* About this task
Only those lines in the data below from the line containing "- GpSimd as" through the line containing "- the combination", both included, should be restated word for word.

* Given records

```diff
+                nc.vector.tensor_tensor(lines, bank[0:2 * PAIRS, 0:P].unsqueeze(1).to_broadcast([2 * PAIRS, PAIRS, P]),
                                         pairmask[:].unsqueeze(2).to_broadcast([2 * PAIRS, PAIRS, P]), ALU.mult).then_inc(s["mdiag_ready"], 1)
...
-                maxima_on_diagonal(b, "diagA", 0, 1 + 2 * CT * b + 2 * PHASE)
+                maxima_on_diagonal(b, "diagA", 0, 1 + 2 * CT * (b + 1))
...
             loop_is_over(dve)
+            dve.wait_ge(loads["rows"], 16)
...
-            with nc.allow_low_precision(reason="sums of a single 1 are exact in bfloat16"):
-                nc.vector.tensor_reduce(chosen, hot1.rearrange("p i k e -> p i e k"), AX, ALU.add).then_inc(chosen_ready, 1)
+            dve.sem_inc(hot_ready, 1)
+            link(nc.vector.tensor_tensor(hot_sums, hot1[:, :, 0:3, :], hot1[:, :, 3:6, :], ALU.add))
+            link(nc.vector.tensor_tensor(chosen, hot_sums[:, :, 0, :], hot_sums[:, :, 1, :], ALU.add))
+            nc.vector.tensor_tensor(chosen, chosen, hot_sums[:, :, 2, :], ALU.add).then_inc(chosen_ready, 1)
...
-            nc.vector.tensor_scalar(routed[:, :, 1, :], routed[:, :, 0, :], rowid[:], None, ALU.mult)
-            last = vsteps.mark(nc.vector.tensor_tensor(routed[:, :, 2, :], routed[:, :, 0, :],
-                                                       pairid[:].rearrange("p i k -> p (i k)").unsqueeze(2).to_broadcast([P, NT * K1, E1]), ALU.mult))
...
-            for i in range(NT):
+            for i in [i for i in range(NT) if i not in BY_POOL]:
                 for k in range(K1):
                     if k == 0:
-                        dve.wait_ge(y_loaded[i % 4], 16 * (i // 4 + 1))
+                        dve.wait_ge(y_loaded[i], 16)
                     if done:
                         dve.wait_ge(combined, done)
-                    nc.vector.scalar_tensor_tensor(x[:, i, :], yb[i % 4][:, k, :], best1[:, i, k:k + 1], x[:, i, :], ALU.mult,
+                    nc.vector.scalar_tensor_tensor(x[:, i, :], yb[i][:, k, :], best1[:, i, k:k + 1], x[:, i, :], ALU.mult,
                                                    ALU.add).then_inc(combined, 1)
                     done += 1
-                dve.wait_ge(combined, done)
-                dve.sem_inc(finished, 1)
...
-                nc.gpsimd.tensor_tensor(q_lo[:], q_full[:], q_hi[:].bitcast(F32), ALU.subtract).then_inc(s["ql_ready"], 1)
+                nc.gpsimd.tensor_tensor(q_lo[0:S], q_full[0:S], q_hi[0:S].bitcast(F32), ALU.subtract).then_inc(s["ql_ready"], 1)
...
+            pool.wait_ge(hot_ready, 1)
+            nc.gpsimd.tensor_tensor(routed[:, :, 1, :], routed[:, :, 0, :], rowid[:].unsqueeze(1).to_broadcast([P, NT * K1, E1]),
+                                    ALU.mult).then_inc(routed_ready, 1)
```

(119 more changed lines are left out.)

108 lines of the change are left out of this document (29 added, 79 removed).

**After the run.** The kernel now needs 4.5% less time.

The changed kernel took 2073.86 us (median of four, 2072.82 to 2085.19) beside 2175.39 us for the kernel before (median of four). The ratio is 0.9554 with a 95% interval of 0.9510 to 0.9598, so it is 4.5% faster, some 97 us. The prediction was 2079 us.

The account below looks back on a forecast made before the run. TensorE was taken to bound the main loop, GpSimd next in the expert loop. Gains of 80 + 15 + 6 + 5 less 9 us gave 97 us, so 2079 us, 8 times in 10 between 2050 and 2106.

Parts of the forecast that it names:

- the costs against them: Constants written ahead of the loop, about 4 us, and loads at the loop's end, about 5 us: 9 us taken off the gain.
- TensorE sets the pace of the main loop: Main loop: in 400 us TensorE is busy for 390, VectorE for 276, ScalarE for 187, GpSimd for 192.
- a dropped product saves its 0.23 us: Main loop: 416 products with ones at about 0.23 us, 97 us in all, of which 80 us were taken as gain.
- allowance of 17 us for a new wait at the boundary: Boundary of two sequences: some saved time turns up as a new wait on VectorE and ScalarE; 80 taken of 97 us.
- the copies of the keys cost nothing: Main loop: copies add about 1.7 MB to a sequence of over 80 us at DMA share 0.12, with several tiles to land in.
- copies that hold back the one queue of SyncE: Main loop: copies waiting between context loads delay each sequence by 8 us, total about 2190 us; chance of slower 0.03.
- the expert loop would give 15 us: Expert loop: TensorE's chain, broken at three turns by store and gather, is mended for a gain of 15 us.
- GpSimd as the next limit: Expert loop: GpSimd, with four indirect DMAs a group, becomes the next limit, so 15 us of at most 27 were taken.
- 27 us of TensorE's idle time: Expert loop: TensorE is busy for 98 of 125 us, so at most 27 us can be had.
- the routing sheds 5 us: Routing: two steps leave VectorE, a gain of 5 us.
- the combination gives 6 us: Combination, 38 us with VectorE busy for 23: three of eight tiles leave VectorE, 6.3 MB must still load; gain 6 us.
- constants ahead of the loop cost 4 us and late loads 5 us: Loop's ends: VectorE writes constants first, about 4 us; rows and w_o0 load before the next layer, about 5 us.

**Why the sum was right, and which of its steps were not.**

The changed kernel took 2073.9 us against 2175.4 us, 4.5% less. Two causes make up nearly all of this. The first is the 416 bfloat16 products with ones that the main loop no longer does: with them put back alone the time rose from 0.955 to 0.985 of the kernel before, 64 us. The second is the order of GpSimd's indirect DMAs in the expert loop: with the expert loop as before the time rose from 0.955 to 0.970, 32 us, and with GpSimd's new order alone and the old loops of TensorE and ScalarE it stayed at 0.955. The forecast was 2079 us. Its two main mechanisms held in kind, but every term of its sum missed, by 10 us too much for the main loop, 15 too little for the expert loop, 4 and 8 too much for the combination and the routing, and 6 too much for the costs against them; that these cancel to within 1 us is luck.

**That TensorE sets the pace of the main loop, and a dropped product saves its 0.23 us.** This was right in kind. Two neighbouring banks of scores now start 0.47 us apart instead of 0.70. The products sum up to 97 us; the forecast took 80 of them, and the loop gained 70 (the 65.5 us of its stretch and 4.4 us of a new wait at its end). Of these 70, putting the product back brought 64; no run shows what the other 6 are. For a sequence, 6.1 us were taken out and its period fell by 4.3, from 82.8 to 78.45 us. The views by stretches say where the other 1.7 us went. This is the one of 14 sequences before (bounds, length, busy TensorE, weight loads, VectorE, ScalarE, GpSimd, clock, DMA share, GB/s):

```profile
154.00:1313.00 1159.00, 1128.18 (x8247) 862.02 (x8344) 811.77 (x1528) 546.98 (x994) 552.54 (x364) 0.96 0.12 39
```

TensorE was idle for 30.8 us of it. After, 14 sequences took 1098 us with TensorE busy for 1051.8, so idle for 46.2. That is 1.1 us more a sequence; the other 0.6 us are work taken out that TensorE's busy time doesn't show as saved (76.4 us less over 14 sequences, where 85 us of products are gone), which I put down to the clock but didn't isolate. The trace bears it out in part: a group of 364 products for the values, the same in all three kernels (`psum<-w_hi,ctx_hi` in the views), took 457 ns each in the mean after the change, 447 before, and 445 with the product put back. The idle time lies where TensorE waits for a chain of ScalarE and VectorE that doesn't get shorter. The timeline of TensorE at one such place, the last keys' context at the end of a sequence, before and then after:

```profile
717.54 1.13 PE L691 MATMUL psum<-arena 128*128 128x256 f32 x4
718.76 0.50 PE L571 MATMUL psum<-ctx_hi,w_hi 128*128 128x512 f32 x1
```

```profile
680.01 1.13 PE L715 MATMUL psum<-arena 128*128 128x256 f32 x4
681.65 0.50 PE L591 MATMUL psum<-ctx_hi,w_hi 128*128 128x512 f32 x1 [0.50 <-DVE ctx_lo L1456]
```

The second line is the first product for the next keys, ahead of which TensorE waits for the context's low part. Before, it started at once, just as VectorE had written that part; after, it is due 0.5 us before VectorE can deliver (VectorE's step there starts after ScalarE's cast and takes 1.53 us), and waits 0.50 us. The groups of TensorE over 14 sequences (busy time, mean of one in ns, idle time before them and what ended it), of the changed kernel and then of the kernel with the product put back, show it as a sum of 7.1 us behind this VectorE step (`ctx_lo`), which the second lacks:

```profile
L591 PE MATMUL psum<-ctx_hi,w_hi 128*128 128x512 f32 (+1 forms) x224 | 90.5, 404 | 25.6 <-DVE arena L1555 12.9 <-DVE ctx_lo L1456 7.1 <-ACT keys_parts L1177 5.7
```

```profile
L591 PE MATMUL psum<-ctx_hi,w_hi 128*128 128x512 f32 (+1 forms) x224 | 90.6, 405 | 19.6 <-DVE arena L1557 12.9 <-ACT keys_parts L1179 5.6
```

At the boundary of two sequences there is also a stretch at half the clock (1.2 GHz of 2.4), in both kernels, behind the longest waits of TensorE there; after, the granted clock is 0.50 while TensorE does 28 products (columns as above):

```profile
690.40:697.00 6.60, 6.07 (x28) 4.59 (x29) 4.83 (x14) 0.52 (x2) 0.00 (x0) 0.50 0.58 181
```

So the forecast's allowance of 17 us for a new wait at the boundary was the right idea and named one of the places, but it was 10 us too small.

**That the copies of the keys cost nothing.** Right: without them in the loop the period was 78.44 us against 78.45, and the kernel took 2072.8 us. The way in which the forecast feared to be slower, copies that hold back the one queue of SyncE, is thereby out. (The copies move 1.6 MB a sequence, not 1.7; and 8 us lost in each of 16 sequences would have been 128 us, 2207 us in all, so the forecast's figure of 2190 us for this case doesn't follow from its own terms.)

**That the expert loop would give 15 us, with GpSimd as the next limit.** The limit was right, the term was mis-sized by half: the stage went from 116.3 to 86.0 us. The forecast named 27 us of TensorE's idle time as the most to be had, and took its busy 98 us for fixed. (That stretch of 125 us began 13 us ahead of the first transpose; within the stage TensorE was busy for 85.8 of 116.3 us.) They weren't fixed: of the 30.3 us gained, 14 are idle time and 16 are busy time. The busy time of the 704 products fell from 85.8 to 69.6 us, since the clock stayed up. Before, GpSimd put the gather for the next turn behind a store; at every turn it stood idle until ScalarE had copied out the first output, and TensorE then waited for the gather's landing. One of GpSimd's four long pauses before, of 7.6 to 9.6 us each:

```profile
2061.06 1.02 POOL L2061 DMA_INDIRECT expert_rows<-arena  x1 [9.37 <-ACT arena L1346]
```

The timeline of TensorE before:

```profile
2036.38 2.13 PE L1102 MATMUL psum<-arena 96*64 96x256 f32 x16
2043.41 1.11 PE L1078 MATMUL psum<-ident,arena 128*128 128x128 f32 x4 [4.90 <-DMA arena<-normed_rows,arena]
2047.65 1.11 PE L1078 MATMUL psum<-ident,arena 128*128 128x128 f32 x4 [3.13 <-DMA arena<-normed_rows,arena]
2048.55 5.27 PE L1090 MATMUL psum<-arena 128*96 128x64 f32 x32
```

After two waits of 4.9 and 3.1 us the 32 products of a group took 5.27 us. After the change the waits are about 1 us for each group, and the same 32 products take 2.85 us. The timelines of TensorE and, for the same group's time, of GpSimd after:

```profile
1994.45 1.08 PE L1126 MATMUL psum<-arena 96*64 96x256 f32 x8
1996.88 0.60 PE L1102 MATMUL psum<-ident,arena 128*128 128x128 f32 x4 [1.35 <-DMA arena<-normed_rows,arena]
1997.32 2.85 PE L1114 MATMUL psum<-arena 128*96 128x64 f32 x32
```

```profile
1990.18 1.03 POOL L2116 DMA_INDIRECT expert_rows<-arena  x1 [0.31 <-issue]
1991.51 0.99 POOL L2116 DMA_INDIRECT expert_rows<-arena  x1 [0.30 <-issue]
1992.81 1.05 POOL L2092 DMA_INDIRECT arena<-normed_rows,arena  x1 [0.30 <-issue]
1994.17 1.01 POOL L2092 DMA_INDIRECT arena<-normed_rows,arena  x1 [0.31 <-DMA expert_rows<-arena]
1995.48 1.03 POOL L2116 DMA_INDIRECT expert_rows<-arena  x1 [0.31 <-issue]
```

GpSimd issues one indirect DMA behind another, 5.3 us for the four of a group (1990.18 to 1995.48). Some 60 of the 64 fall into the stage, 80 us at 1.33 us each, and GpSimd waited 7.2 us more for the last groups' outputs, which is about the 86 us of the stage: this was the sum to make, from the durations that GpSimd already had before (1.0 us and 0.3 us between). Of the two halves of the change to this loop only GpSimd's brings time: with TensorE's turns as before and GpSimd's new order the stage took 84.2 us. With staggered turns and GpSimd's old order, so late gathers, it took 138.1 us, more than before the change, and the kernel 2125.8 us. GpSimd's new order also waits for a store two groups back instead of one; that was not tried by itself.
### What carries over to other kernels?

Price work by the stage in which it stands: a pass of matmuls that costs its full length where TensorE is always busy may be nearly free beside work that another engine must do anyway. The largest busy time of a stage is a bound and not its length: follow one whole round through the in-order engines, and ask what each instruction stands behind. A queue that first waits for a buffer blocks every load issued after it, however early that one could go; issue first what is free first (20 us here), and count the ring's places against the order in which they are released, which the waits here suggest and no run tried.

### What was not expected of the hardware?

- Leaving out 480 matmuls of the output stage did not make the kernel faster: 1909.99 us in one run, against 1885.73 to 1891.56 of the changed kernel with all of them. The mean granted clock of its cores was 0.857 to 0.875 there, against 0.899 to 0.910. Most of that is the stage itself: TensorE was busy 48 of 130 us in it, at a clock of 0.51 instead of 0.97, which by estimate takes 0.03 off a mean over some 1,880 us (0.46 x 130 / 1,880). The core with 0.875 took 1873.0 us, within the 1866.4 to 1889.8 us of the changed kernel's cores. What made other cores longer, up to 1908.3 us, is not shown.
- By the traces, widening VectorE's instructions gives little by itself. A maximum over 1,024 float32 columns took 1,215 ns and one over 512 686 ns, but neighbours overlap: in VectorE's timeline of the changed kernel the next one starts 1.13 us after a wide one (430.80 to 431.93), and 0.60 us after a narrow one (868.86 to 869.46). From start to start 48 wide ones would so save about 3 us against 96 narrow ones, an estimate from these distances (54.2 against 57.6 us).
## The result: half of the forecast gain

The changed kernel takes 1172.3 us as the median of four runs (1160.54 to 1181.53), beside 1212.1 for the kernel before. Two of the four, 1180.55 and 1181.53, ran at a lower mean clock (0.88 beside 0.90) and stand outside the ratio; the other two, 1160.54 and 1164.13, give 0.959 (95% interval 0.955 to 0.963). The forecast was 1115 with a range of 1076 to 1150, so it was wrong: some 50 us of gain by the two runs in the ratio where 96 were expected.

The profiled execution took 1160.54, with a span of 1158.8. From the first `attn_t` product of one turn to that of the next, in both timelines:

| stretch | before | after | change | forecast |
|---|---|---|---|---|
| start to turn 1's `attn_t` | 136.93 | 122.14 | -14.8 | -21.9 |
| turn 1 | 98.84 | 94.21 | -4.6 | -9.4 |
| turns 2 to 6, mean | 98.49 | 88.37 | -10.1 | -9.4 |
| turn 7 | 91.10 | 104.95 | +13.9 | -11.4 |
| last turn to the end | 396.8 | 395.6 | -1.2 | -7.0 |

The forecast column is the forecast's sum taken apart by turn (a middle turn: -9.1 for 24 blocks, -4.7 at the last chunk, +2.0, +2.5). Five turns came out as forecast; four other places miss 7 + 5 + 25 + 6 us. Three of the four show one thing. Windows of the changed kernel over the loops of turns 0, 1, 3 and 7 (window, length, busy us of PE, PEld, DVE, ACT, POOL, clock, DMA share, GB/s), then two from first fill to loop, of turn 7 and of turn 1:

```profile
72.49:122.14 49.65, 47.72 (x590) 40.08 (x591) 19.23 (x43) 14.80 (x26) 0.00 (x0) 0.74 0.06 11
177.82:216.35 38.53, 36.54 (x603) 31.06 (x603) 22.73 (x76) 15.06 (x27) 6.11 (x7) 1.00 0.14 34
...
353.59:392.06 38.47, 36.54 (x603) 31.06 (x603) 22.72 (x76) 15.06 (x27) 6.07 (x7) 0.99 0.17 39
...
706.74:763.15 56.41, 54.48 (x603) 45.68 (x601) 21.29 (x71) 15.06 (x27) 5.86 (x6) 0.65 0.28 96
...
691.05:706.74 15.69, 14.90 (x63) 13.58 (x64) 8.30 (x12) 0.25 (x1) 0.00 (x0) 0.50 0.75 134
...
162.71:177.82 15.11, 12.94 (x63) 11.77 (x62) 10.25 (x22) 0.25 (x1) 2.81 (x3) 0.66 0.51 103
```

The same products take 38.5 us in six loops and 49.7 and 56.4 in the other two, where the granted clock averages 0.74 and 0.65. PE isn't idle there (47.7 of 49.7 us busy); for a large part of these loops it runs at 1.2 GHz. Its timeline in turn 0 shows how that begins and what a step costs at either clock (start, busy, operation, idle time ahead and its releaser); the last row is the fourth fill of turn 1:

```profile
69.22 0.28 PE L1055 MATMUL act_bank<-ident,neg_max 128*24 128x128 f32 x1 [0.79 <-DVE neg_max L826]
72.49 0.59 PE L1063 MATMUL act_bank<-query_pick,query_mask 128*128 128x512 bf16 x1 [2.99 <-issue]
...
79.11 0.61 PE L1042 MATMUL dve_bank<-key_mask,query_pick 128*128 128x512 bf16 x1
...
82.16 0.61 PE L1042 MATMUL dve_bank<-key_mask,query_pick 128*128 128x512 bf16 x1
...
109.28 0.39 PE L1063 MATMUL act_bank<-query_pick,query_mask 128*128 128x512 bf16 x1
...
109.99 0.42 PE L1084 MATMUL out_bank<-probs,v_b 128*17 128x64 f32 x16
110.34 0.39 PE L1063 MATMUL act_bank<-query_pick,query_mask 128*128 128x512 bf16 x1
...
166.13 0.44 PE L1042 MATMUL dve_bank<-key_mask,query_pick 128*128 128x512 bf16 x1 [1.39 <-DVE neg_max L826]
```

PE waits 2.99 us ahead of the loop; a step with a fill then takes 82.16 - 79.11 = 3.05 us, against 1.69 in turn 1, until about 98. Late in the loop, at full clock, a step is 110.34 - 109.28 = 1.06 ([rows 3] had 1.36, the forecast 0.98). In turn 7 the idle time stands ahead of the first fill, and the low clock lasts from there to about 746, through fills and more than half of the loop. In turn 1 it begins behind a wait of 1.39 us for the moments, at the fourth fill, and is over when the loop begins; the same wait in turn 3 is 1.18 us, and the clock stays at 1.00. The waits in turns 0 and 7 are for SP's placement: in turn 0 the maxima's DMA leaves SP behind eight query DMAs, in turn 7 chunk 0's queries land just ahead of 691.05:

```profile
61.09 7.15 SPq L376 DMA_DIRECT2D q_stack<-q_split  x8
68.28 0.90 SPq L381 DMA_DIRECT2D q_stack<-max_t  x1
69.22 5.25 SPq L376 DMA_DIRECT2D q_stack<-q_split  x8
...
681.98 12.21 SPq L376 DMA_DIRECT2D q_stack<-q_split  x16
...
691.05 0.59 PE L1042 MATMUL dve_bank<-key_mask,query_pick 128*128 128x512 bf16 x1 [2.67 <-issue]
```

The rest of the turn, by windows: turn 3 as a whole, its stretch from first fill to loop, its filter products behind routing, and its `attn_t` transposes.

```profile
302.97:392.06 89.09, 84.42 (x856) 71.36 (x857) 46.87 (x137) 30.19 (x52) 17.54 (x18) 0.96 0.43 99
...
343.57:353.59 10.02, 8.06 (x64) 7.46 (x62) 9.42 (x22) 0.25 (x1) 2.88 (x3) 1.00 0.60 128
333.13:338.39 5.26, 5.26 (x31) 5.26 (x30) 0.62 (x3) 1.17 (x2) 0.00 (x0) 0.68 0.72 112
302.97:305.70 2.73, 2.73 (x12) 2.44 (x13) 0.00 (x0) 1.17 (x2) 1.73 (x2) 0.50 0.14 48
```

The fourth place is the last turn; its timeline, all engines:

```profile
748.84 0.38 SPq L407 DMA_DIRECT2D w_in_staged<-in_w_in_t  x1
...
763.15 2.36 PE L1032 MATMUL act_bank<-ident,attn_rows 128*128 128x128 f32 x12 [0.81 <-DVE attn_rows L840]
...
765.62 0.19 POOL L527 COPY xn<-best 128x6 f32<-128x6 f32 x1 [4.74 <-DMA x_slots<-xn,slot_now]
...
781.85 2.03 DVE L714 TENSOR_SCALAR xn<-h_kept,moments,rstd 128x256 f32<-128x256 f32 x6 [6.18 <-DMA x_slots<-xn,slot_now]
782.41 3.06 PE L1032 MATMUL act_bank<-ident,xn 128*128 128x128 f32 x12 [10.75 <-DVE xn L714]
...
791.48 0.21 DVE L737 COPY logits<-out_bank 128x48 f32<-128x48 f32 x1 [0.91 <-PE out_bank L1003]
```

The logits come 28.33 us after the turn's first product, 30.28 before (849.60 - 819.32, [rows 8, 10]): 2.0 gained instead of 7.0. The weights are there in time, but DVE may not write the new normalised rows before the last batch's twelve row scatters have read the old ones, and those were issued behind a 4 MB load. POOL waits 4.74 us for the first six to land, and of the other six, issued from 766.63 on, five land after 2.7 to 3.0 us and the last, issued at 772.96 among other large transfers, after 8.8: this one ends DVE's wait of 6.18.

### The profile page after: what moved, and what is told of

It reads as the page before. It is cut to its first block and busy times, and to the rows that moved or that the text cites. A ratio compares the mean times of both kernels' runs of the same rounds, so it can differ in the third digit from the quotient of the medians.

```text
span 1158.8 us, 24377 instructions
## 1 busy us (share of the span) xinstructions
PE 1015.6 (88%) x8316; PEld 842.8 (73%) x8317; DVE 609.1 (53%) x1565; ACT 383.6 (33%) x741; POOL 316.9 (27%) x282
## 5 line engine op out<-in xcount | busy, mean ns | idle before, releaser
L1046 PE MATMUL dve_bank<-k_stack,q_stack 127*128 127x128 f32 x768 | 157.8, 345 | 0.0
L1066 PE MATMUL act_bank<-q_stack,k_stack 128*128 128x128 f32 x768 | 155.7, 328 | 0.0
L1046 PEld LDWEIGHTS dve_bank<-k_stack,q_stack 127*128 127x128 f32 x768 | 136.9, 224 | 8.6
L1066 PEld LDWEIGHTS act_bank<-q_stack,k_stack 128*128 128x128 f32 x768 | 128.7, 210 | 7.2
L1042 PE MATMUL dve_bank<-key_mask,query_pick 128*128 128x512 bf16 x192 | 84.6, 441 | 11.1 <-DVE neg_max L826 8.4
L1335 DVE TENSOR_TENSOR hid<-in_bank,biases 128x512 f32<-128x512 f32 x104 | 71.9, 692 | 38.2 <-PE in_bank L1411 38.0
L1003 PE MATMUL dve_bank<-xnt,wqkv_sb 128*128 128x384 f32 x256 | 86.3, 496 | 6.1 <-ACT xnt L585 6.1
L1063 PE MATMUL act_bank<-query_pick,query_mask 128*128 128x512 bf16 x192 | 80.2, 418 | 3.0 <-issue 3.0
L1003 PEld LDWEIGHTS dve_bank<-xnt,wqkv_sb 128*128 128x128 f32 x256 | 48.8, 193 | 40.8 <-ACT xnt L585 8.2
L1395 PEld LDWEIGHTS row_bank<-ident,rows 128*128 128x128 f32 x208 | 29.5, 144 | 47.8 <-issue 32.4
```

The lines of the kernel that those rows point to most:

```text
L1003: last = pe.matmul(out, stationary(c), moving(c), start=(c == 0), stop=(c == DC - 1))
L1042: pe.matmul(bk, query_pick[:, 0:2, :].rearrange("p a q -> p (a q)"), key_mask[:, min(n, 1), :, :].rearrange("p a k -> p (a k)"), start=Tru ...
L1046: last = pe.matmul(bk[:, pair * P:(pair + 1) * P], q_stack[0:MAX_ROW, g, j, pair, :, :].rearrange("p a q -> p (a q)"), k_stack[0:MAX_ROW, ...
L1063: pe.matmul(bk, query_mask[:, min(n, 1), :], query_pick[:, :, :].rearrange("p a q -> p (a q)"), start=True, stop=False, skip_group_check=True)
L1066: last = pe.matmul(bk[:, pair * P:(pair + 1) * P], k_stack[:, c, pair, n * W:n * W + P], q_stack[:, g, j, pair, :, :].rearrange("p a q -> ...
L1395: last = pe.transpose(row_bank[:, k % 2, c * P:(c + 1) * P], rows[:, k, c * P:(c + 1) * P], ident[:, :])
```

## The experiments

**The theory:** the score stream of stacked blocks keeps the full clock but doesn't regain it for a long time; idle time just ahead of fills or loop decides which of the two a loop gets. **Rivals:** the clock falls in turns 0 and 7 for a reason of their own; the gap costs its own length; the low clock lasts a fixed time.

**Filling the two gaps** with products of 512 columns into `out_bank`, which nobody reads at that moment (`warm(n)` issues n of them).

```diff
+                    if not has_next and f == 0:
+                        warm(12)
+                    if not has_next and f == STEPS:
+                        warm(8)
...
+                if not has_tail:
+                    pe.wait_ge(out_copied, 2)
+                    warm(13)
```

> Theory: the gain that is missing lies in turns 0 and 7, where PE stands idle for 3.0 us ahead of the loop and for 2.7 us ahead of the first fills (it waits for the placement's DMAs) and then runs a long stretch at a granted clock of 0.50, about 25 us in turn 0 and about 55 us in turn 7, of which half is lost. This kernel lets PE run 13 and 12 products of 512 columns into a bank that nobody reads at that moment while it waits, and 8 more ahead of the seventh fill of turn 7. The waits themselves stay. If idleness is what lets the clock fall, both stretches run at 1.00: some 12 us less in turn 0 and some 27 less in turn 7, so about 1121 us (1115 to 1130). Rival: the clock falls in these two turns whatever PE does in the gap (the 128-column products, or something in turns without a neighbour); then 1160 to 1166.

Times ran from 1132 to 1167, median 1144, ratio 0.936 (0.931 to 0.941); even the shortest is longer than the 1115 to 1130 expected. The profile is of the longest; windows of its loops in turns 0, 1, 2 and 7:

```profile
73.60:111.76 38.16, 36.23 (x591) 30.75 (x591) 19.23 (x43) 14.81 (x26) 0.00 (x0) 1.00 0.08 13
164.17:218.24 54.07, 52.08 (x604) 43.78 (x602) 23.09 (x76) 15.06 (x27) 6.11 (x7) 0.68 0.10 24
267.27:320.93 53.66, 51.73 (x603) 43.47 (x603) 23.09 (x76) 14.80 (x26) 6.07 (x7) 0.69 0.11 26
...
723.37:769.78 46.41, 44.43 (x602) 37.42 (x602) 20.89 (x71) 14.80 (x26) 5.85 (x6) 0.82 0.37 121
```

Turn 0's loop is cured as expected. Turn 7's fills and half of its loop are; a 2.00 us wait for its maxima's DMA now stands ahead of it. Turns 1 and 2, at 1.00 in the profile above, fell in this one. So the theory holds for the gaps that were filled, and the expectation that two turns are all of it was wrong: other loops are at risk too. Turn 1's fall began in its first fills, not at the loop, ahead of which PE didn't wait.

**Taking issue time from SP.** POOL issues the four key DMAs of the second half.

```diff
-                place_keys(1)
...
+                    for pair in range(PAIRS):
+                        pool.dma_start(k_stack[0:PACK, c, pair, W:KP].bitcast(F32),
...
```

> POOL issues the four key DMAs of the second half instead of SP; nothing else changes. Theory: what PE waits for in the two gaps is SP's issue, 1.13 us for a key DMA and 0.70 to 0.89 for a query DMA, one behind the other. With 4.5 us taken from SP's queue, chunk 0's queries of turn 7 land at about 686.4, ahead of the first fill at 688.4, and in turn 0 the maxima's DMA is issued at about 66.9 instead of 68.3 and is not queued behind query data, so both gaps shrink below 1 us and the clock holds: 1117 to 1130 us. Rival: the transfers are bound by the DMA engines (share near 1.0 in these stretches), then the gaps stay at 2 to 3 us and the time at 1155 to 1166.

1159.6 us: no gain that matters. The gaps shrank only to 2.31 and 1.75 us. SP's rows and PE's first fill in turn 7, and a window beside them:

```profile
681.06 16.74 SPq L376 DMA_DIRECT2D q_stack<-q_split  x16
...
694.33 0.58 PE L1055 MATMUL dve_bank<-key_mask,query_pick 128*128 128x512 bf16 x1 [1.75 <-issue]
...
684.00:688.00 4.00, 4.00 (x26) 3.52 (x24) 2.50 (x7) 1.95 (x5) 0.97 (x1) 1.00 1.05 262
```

* Solution
- GpSimd as the next limit: Expert loop: GpSimd, with four indirect DMAs a group, becomes the next limit, so 15 us of at most 27 were taken.
- 27 us of TensorE's idle time: Expert loop: TensorE is busy for 98 of 125 us, so at most 27 us can be had.
- the routing sheds 5 us: Routing: two steps leave VectorE, a gain of 5 us.
- the combination gives 6 us: Combination, 38 us with VectorE busy for 23: three of eight tiles leave VectorE, 6.3 MB must still load; gain 6 us.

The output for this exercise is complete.